Весной в последний раз споет жаворонок — страница 83 из 103

Это было окончание написанного детской рукой письма.

Под последней строчкой подпись:

Хайко, 11 лет, Германия.

Письмо было приколото на стене большого зала во Франкфуртском Америка-хаус недалеко от Старой оперы на Штауфеништрассе, 1. Все стены были покрыты письмами и разноцветными рисунками.

— Это мы возьмем обязательно, — сказал Экланд Кати Рааль.

Они пришли сюда с Марвином, Валери, Изабель и Гиллесом за час до начала дискуссии с берлинскими детьми — членами общества «Птицы мира». Объявление заметила Валери. Группа собиралась снять дискуссию и сделать интервью.

Мужчина лет пятидесяти, очень стройный, седоволосый, с коротко подстриженной бородкой и голубыми глазами беседовал с киноработниками. Это был один из основателей «Птиц мира» Хольгер Гюссерфельд.

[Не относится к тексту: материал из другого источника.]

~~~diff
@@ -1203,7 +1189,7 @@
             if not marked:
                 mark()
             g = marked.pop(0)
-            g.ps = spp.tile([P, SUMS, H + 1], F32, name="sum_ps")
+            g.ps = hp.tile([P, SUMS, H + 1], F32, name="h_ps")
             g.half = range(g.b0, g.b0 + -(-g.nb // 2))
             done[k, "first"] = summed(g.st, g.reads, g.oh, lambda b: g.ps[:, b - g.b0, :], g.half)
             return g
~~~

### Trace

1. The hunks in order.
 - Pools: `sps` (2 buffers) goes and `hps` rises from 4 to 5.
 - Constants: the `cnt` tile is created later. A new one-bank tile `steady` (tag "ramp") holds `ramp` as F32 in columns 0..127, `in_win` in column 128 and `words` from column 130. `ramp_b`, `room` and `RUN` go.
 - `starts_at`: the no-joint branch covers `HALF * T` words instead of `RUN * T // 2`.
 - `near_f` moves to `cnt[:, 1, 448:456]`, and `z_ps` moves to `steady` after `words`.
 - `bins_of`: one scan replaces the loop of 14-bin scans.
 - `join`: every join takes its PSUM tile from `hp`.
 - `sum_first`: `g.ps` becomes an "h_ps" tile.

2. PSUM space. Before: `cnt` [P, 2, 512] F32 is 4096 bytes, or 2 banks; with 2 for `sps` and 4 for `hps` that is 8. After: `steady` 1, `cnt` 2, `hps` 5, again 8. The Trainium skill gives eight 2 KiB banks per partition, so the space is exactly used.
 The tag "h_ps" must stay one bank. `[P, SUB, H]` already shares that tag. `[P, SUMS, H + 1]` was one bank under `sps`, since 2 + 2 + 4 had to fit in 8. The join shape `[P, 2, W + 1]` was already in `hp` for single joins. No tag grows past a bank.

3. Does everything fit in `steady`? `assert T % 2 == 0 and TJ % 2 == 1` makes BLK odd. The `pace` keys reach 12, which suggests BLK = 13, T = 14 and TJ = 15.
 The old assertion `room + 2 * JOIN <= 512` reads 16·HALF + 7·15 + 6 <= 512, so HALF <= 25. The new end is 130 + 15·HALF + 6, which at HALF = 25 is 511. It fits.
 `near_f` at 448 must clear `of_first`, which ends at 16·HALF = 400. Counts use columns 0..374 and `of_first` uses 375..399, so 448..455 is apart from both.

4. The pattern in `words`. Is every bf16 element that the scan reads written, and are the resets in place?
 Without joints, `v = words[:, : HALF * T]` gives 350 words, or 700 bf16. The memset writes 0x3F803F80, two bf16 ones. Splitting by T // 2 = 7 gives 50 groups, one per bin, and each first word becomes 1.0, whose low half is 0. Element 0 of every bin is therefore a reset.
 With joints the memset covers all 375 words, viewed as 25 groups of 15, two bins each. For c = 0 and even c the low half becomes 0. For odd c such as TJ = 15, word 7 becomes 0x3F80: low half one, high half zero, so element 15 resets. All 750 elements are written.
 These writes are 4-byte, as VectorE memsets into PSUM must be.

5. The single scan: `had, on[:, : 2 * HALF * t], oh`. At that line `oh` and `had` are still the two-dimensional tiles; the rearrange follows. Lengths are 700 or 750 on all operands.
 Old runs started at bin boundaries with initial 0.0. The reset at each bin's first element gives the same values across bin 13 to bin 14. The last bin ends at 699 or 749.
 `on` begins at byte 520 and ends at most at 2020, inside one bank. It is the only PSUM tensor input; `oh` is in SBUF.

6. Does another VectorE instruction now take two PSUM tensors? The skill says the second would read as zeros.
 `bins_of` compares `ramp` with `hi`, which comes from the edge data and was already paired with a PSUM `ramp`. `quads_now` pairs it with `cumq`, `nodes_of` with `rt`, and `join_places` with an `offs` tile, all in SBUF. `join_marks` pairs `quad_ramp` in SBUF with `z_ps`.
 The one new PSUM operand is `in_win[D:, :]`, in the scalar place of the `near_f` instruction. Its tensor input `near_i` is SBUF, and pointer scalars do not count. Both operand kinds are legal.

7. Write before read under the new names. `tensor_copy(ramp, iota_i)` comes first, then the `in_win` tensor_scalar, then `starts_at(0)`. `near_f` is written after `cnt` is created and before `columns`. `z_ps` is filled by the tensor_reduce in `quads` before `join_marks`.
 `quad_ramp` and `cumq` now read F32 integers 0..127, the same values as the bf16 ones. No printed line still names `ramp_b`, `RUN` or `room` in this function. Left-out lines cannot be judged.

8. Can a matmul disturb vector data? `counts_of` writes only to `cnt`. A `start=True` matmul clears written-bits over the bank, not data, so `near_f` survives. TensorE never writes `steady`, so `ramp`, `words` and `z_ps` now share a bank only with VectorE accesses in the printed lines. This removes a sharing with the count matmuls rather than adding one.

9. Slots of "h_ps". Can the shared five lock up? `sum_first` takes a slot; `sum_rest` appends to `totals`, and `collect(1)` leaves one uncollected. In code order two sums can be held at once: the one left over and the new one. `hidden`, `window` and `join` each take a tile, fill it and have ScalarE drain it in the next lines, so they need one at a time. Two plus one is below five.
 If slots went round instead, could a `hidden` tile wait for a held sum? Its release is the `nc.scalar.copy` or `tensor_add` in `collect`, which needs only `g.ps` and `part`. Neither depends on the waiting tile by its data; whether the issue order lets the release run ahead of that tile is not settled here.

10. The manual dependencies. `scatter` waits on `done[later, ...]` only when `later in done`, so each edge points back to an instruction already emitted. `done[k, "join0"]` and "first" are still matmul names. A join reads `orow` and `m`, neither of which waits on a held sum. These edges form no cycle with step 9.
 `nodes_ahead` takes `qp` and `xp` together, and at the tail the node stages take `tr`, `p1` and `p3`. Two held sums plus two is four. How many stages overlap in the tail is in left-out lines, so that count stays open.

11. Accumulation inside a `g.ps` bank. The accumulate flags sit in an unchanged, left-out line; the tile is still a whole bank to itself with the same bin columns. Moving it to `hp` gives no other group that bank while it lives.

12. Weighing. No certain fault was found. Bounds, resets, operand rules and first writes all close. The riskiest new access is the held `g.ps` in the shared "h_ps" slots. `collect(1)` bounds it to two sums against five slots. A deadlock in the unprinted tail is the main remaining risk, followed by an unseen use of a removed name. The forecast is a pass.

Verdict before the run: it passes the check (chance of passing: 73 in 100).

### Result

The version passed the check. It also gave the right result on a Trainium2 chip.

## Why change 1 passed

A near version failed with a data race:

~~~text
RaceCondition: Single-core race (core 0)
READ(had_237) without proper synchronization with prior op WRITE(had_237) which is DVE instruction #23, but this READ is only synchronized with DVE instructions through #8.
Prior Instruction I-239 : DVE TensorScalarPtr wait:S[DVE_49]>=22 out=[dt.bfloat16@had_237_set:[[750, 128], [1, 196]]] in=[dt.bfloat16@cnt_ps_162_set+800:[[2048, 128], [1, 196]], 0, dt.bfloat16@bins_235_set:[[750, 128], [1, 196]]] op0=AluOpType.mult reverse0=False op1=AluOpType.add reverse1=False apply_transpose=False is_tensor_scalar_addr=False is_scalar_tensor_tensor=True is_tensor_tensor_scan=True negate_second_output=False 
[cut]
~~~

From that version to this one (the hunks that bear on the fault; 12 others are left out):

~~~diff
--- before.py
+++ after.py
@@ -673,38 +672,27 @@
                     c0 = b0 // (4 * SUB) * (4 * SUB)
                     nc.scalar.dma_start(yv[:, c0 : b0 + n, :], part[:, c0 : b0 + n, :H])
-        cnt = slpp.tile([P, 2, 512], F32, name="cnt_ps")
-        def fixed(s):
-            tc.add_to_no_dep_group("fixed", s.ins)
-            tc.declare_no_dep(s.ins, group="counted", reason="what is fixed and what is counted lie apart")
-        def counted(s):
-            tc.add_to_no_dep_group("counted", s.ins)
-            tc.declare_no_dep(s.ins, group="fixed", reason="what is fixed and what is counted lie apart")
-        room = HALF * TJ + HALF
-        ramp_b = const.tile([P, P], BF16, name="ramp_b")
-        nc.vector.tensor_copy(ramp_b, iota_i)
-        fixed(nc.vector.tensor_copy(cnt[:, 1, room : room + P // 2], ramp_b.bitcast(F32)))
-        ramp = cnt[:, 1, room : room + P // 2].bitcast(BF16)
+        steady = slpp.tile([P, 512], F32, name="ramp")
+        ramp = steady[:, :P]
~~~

— В 1982 году, — говорил Гюссерфельд, — мы установили в торговой зоне Гамбурга большой стол, оклеенный бумагой, чтобы написать самое большое на свете письмо о мире. Главными участниками этой акции были дети, а мысль о ее проведении пришла в голову мне. Письмо оказалось таким длинным, что позже, в 1985 году, во время встречи глав обеих сверхдержав в Женеве, связало здания посольств Советского Союза и США. А еще раньше прошла акция «Письмо обоим». «Птицы мира», как называют себя сами ребята, призывали детей всего мира написать главам обоих государств. Результат — двести тридцать тысяч писем от детей из двадцати восьми, преимущественно европейских, стран…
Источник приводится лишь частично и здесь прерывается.